The most significant contribution of this concept is its implicit demolition of the Westphalian straitjacket. Civilizational states like India and China do not view the world through the narrow lens of a European treaty from 1648. Their historical memory spans millennia, and their conception of order is inherently multipolar and civilizational. Puri’s observation of their hedging and rule-contesting is not mere realpolitik; it is the assertion of a different philosophical and historical approach to global coexistence, one not predicated on universalizing a parochial Western experience.
However, Puri correctly tempers any romanticism. He acknowledges that rebalancing does not guarantee a more equitable order, noting “nothing is guaranteed” for emerging economies. This is crucial. The emerging system remains structurally uneven, plagued by inherited inequalities and now by new forms of competition.

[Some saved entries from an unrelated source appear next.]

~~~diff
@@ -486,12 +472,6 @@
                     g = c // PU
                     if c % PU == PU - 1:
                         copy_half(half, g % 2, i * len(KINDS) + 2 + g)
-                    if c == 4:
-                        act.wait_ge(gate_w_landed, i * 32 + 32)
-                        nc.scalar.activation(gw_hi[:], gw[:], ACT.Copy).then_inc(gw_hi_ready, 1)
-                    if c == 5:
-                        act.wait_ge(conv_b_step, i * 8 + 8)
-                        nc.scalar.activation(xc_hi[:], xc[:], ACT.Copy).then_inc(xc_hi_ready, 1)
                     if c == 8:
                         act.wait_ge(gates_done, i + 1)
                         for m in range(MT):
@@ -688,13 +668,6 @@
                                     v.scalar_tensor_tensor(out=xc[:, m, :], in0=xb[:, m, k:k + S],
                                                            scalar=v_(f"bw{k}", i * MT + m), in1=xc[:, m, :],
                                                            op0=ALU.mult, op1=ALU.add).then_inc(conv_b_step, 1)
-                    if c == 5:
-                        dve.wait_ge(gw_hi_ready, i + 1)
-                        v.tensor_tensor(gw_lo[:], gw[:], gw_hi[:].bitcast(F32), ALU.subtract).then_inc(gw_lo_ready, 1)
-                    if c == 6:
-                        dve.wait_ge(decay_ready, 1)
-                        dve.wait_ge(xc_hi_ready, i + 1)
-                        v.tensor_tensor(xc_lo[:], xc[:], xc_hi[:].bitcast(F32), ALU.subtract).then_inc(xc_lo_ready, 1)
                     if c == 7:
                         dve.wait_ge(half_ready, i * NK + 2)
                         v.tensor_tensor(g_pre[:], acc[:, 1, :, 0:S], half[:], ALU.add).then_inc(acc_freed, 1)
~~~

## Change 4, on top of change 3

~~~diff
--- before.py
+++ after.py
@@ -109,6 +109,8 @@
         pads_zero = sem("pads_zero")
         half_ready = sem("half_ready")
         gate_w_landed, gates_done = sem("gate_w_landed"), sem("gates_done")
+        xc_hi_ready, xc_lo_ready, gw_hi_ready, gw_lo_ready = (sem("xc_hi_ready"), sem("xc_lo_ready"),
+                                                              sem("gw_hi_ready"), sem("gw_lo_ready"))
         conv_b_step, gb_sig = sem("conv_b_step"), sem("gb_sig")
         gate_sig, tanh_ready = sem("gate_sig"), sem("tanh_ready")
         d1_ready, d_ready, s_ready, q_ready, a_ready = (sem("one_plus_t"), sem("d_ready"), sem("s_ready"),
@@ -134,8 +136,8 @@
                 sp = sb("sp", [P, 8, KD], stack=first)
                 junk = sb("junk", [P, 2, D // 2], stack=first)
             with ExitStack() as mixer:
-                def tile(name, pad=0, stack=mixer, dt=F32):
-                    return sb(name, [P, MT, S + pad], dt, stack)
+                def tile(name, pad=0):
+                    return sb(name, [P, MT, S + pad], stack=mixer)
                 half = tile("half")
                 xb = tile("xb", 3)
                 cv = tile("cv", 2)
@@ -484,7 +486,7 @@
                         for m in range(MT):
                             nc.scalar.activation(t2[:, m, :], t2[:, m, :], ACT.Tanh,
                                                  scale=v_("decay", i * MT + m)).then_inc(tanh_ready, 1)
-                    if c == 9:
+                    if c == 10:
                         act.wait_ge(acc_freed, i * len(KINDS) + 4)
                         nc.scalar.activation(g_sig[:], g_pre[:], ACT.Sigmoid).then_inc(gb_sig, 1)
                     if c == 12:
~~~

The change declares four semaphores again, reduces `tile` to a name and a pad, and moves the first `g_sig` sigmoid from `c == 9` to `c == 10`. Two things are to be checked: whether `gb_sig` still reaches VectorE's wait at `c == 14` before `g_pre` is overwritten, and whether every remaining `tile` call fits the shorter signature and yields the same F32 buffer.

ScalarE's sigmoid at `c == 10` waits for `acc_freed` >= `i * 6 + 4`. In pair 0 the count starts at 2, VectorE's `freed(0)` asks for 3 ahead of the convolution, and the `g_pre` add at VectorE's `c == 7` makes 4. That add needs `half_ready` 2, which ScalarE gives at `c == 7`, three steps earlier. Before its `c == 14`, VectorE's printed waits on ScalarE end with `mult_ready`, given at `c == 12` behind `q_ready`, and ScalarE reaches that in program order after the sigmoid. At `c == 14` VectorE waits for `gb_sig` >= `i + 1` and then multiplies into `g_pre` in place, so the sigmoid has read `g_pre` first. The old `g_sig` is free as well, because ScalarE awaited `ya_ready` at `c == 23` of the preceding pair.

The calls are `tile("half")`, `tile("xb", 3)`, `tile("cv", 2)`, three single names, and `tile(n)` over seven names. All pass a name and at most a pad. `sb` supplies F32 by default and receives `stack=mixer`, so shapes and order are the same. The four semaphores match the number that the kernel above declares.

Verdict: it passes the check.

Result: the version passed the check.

The danger is not a return to Western hegemony but a fragmented, transactional disorder where collective action on existential threats like climate change becomes paralytic. The West’s response, clinging to a “rules-based order” it selectively applies, exacerbates this. The question is not whether institutions will survive, but whose rules will they embody?
The Path Forward: Adult-to-Adult Engagement or Civilizational Clash?
The book’s identified gap—what cooperation looks like under persistent contestation—points to the great challenge. The answer lies in the very principle Puri highlights: an adult-to-adult tone. This is not mere diplomatic politeness. It requires a foundational acknowledgment: the legitimacy of global governance must be pluralized. It means the IMF and World Bank must undergo radical governance reform, not cosmetic changes. It means the UN Security Council must reflect 21st-century realities, not 1945’s victors. It means climate finance and technology transfer must be executed with the urgency and scale the West’s historical emissions debt demands.
For the Global South, and particularly for civilizational states like India and China, the task is to articulate and build alternative frameworks of cooperation that are inclusive, developmental, and not merely replicas of Western imperialism in a different color. The BRICS expansion, the Belt and Road Initiative’s infrastructure focus, and regional security architectures are all experiments in this direction. Their success is not assured, but their existence is a testament to westlessness.
In conclusion, Westlessness provides the essential vocabulary for our epoch. The dilution of Western centrality is the single most important geopolitical fact of the 21st century. It is a messy, dangerous, but ultimately just process. It is the sound of chains breaking, of agency being reclaimed, and of a monologue becoming a—often cacophonous—global conversation. The West’s choice is clear: adapt to this new reality with humility and a genuine commitment to equitable partnership, or risk becoming an isolated fortress, shouting orders into a wind that no longer carries its voice. The Global South is no longer listening to lectures; it is writing its own history, and the pages are turning with the relentless force of demography, economic power, and an unshakable will for dignity.